Ravilisetty Revathi SSN College of Engineering, Chennai https://orcid.org/0000-0003-4988-2158
Prasanna Lakshmi M https://orcid.org/0000-0002-3587-2189

Abstract

Cylindrically converging magnetohydrodynamic (MHD) shock waves in non-ideal gases exhibit complex interactions between compressibility, magnetic field effects, and real-gas thermodynamics. These flows are governed by a system of coupled nonlinear ordinary differential equations (ODEs) derived through similarity transformation from the conservation laws in cylindrical geometry.

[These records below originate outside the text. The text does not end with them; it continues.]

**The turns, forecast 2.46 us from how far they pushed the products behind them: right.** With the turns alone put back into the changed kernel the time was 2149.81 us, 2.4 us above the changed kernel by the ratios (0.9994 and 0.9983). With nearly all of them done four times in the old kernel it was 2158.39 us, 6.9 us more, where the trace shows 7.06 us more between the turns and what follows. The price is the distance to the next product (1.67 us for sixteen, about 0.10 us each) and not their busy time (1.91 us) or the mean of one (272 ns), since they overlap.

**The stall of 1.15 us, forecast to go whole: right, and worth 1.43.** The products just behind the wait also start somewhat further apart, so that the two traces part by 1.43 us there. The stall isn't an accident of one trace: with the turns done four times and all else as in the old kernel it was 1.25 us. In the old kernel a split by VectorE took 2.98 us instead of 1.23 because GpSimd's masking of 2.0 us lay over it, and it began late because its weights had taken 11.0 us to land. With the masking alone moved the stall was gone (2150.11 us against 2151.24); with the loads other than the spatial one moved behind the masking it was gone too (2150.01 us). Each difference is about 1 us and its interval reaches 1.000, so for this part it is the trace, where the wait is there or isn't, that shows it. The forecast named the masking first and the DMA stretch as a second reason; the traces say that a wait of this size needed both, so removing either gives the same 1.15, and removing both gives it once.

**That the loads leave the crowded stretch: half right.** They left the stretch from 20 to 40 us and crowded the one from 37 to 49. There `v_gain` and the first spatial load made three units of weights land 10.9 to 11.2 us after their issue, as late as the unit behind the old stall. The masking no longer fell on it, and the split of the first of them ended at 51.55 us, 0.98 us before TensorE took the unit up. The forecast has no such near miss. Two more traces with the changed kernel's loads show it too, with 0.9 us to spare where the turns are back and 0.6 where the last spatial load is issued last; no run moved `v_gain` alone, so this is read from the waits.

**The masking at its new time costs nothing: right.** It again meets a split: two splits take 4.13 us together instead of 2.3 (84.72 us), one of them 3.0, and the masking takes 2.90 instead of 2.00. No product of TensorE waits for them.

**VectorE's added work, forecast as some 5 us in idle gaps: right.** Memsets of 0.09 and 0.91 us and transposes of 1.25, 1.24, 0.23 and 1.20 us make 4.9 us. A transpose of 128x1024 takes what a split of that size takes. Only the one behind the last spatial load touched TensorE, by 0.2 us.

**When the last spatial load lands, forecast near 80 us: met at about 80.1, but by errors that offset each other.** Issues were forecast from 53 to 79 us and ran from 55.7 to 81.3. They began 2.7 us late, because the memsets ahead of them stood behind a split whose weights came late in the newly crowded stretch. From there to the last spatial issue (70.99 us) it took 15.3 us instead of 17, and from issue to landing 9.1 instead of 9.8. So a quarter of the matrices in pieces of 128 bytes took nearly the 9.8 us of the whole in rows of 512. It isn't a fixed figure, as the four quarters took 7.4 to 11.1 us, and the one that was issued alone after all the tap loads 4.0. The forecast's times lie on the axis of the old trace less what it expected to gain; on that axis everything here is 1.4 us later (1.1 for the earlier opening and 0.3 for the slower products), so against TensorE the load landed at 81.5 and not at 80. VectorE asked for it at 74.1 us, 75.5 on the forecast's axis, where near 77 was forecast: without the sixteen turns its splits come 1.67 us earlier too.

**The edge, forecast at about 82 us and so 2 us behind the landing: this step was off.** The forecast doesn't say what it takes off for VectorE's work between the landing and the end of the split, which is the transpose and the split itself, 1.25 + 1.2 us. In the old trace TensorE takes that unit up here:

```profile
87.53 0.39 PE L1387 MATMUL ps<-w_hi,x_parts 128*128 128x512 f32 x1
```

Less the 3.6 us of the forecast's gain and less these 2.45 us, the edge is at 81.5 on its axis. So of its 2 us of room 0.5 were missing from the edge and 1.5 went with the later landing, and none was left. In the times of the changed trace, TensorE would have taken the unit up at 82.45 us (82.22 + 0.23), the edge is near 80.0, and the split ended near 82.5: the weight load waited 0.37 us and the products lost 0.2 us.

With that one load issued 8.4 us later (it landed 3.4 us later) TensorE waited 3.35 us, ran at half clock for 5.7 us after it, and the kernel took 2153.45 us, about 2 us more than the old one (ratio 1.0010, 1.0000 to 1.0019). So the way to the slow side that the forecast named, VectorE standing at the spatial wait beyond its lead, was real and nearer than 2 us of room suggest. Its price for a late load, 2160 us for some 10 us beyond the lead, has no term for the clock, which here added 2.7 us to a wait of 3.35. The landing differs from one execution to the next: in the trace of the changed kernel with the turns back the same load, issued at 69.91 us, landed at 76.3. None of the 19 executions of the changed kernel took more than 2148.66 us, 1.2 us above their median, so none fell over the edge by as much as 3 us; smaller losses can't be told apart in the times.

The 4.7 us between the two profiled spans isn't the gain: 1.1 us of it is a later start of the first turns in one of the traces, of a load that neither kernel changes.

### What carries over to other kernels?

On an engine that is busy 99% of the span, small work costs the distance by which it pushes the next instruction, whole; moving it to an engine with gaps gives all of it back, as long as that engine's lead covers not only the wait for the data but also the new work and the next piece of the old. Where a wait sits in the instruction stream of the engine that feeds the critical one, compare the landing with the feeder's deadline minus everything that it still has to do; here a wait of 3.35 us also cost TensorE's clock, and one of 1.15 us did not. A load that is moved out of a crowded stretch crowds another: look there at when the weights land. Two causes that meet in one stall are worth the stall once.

In this work, we focus on the specific case where the gas obeys the Van der Waals equation of state (EOS), as studied in \cite{revathi2025similarity}. We first implement a finite difference (FD) scheme to numerically solve the resulting similarity ODEs over a broad range of physical parameters, including the adiabatic index \(\gamma\), magnetic field strength coefficient \(C_0\), and Van der Waals constants \(a_1\) and \(b_1\). The computed solutions serve as the training data for a fully connected deep neural network that learns to map inputs \((\xi, \gamma, C_0, a_1, b_1)\) directly to the shock profile variables \((\rho, u, p, h, E)\). The trained surrogate model achieves excellent predictive accuracy, with \(R^2 > 0.99998\) and RMSE \(< 10^{-3}\) across all output variables. Compared to traditional numerical solvers, the neural network enables orders-of-magnitude faster evaluations while retaining physical fidelity. This work demonstrates a robust and efficient surrogate modeling strategy for accelerating MHD shock predictions in non-ideal gases, enabling rapid parametric studies and real-time deployment in computational MHD applications.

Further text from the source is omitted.